One of the repercussions of the long ICU stay was that I had to relearn many things I previously took for granted, like sitting up without slumping over, eating without choking, walking without feeling like my legs were going to buckle. Fortunately, these skills were quickly regained, within days of leaving the ICU.
Singing, however, was another matter. I could barely talk, so singing felt like such a long shot. In the bigger scheme of things, it just didn’t seem all that important.
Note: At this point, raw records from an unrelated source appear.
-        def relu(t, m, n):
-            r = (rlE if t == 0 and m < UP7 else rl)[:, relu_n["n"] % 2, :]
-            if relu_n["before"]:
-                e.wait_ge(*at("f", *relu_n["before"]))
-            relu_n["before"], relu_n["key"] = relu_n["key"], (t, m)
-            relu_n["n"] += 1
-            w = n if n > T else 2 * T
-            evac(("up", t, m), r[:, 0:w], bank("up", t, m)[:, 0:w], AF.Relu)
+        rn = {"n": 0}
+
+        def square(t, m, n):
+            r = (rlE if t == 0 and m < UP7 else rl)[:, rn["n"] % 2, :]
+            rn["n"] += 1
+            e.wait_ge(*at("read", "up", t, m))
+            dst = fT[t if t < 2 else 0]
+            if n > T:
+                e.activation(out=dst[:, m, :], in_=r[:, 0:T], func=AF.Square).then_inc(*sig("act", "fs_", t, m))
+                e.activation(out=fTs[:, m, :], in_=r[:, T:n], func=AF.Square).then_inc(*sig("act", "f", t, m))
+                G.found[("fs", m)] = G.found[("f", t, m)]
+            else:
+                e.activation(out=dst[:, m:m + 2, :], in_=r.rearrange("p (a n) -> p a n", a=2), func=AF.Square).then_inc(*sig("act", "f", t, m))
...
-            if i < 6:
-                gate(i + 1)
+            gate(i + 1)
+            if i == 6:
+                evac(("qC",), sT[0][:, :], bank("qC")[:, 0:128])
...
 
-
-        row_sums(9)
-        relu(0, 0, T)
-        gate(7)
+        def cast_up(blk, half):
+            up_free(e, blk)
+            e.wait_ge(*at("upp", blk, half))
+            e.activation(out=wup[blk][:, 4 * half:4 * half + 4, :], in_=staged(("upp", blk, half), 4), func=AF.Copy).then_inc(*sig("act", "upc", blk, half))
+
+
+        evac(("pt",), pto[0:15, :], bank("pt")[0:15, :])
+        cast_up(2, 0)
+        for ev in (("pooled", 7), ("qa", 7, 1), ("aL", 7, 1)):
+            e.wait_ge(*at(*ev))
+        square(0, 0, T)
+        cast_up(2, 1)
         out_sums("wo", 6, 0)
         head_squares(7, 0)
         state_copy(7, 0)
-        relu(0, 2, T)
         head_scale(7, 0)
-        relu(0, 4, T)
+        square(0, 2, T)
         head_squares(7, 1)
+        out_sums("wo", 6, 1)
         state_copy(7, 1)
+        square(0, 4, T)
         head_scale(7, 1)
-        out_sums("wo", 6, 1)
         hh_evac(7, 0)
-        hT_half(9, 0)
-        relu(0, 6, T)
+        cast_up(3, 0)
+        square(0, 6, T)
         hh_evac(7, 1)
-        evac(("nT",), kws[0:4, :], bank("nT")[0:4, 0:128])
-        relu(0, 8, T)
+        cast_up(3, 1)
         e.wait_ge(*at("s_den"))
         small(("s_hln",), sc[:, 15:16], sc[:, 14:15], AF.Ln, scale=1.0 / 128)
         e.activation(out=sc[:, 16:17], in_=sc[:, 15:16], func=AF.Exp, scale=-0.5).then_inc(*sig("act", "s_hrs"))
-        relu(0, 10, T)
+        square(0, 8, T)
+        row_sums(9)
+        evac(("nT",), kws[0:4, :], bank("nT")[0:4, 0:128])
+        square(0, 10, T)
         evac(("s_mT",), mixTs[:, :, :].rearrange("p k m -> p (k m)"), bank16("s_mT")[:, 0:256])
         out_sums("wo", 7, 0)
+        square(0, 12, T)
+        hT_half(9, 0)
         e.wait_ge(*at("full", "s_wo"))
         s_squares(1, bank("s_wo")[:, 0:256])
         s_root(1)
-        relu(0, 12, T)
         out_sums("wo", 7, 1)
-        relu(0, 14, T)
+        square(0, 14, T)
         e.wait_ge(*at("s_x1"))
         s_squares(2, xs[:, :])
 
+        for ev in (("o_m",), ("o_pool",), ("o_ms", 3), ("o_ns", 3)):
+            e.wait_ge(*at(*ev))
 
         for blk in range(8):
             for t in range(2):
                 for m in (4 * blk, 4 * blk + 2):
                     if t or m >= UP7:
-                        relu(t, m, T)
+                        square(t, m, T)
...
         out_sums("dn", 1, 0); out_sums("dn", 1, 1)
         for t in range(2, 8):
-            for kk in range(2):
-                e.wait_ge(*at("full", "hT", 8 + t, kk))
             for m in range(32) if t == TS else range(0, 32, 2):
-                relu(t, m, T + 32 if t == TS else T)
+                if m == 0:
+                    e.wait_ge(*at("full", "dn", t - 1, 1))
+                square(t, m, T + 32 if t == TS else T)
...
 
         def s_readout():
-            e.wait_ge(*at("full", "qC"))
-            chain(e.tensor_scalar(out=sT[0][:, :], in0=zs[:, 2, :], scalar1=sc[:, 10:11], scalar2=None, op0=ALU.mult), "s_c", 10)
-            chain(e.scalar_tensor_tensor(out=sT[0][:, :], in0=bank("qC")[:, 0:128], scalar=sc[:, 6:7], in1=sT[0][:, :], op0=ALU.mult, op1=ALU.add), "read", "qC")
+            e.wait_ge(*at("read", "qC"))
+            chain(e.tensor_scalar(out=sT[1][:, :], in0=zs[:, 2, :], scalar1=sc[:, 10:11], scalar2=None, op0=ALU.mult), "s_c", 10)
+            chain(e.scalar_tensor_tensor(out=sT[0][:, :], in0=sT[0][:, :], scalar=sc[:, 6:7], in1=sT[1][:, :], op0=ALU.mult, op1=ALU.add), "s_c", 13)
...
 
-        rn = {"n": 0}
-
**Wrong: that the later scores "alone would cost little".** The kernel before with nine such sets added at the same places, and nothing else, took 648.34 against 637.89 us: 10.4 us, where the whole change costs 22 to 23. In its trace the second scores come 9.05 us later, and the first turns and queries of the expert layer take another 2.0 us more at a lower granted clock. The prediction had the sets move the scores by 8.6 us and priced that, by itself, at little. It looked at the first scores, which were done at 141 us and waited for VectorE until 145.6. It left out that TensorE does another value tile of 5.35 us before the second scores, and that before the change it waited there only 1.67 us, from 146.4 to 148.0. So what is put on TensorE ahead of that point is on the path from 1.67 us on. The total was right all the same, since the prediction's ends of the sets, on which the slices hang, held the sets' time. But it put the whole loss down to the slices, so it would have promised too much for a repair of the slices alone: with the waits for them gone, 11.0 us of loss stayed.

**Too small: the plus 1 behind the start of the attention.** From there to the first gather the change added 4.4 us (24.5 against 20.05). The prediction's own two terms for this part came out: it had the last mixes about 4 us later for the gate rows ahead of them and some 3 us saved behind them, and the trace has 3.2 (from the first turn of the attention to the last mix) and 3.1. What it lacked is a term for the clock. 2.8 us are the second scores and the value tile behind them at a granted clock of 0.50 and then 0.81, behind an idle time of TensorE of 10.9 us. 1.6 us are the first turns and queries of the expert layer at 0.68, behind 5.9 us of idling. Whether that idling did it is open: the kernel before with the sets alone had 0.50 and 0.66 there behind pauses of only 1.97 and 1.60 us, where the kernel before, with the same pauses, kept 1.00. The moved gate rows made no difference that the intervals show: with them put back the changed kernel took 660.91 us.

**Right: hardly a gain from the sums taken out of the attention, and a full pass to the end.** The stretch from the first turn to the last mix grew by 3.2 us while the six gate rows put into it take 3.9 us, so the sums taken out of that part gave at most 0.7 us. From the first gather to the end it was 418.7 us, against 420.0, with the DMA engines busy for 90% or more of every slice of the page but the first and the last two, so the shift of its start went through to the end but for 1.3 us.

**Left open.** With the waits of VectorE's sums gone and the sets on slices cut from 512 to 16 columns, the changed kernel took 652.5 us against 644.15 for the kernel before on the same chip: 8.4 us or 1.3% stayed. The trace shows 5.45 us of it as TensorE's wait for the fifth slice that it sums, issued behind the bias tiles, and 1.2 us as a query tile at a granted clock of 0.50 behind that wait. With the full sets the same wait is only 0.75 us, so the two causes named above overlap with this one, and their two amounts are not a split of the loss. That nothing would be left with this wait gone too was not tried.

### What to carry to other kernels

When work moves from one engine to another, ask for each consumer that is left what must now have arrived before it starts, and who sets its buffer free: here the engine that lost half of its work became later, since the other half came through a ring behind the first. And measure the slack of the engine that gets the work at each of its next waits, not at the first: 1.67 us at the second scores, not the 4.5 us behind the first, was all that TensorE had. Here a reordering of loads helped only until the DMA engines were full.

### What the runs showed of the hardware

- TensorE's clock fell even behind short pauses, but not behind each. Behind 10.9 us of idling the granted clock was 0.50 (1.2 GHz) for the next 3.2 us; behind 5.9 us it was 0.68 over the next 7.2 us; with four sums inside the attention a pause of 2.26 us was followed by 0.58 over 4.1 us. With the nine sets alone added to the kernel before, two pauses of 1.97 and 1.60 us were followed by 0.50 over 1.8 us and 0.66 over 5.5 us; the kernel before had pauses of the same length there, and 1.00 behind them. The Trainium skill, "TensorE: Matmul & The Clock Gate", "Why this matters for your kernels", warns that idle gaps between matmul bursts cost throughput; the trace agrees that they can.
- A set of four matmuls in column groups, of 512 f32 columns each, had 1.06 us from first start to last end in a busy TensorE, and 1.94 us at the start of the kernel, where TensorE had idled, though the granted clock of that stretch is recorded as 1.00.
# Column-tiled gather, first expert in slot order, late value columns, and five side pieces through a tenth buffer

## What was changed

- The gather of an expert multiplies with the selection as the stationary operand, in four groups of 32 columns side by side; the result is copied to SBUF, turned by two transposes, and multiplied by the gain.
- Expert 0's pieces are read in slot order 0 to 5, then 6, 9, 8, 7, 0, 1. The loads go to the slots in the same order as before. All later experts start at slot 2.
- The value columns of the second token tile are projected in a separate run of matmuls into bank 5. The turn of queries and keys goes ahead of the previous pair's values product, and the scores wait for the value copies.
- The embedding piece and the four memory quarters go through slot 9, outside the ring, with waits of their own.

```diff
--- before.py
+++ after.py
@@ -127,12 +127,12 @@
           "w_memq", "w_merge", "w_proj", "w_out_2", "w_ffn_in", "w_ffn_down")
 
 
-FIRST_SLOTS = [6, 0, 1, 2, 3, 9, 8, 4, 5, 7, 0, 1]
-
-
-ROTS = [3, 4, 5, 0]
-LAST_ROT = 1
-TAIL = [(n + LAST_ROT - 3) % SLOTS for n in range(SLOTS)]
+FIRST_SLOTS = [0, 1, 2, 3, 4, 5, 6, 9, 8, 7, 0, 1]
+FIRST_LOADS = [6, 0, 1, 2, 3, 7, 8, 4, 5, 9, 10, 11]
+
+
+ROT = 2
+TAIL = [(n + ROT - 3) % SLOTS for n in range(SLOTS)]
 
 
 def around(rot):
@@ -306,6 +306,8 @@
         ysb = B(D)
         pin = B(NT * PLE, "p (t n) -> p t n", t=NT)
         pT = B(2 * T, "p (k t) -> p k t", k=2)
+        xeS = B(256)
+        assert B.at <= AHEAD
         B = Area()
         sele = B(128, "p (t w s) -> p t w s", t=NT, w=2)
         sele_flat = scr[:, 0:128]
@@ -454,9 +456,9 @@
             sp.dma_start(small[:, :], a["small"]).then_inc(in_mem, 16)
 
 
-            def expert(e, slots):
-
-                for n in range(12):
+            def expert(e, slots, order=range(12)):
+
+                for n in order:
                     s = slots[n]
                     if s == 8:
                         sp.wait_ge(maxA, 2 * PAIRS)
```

Music is an integral part of my growing up. Strains of Bach, the Carpenters & Mother Goose filled our sound space as children; Mom kept the record player on for our entertainment pretty much all day long. Listening to the classical radio station & playing “Who is the Composer?” was a common car game we played. As a tween, I remember excitedly informed my father that a new CD recording of Peter & the Wolf had been released, with Sting as the narrator. The next thing I knew, my father took me to buy a CD player, then the CD, so that we could listen to it together. As a teen and young adult, singing, composing and banging out Christian pop songs on the piano got me through some of my darkest hours. When I became a parent, I developed a penchant for making up silly song rhymes, and singing made-up lyrics (only because I didn’t know the actual lyrics) to songs playing on the radio or the CD player.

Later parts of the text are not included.